Scan the listing below for the word "SBUF" and copy every line that has it.

▼▼▼

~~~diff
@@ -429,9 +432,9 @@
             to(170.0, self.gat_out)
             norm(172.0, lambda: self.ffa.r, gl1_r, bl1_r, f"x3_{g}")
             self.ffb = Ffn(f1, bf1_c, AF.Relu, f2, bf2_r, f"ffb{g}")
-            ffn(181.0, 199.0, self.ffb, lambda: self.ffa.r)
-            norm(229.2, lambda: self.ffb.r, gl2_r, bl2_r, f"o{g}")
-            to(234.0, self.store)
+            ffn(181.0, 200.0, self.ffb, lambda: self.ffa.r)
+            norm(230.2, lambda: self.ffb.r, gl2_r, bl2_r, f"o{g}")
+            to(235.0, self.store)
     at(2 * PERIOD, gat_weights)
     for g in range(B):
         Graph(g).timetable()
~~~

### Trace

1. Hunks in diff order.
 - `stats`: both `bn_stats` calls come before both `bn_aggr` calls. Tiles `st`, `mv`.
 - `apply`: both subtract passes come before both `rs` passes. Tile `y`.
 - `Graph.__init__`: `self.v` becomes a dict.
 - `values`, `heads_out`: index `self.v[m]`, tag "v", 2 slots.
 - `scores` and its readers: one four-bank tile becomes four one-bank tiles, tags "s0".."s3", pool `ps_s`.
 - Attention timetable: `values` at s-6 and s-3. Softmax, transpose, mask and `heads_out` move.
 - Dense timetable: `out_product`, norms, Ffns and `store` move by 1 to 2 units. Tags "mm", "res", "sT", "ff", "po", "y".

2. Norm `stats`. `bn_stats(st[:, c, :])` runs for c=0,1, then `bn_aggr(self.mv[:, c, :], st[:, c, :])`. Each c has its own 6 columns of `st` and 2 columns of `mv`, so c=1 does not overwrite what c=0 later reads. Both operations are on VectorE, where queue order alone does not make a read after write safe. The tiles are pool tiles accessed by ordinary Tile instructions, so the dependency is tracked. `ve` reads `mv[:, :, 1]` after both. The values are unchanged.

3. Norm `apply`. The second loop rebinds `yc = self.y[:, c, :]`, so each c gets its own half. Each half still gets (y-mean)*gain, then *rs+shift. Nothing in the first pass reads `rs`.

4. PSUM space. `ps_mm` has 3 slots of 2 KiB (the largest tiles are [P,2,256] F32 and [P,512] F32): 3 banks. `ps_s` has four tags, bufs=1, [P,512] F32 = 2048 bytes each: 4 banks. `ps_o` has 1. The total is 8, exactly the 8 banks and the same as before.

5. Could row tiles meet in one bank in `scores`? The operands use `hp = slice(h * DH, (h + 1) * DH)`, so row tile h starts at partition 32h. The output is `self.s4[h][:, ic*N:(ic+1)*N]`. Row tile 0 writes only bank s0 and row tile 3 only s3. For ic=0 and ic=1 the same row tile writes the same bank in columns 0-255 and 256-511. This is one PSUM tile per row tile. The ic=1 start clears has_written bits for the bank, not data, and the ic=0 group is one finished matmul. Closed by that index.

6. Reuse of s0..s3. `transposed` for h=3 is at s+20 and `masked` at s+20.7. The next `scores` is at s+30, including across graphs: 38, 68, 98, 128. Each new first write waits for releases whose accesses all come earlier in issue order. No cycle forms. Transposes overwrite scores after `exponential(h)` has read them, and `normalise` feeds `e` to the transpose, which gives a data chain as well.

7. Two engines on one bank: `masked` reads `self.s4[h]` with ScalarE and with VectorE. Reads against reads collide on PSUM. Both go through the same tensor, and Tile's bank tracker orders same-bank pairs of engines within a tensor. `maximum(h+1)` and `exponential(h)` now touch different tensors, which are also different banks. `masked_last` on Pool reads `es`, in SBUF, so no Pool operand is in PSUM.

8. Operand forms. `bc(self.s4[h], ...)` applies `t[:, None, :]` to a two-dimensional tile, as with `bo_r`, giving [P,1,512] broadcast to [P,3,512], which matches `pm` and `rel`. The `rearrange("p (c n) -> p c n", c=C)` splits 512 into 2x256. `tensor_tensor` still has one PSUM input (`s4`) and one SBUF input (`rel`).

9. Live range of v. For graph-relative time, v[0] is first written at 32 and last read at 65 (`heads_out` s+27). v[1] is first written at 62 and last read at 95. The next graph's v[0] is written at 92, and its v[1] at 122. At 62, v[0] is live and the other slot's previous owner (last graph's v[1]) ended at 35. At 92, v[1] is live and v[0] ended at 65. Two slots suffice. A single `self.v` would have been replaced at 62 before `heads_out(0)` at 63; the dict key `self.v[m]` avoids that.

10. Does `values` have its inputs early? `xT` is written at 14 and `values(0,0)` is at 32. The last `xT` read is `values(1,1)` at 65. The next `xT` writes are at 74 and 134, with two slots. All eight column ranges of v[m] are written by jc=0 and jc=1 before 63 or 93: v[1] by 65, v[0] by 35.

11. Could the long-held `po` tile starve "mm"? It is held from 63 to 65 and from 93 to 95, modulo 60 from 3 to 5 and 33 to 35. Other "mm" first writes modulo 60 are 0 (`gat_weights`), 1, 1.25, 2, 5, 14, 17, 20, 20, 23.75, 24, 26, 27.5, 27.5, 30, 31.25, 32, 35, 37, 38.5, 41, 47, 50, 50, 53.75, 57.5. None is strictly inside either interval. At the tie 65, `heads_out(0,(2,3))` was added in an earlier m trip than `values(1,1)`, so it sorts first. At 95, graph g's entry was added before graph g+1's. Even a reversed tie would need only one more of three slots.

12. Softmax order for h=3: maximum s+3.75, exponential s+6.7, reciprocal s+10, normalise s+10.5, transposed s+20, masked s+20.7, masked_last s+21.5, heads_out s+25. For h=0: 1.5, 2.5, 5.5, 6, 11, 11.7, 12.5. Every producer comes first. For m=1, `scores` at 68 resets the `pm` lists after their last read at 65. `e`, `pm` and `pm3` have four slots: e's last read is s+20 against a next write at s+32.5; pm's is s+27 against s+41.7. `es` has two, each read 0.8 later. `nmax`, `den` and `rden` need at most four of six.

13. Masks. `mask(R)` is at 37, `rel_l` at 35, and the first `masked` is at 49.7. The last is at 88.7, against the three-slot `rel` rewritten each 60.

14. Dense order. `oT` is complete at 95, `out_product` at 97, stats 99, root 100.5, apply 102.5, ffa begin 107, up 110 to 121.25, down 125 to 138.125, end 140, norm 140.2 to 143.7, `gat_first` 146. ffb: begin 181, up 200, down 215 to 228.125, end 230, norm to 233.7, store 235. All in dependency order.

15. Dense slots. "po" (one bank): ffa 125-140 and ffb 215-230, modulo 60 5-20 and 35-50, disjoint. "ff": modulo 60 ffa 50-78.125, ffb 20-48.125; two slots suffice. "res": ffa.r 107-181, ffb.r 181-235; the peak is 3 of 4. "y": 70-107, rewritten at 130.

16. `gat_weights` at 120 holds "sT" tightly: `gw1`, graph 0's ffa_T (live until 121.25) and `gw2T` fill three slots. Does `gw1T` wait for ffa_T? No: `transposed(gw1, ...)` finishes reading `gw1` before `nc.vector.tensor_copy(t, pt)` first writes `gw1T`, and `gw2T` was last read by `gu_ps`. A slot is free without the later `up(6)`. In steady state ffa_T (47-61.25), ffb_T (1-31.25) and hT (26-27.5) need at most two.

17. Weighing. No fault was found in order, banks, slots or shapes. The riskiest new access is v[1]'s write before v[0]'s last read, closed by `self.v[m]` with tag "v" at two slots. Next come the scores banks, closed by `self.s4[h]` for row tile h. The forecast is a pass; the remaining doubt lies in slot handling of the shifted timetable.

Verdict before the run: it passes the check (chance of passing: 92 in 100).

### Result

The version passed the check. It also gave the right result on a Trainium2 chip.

▲▲▲

_Solution for this exercise_
7. Two engines on one bank: `masked` reads `self.s4[h]` with ScalarE and with VectorE. Reads against reads collide on PSUM. Both go through the same tensor, and Tile's bank tracker orders same-bank pairs of engines within a tensor. `maximum(h+1)` and `exponential(h)` now touch different tensors, which are also different banks. `masked_last` on Pool reads `es`, in SBUF, so no Pool operand is in PSUM.
8. Operand forms. `bc(self.s4[h], ...)` applies `t[:, None, :]` to a two-dimensional tile, as with `bo_r`, giving [P,1,512] broadcast to [P,3,512], which matches `pm` and `rel`. The `rearrange("p (c n) -> p c n", c=C)` splits 512 into 2x256. `tensor_tensor` still has one PSUM input (`s4`) and one SBUF input (`rel`).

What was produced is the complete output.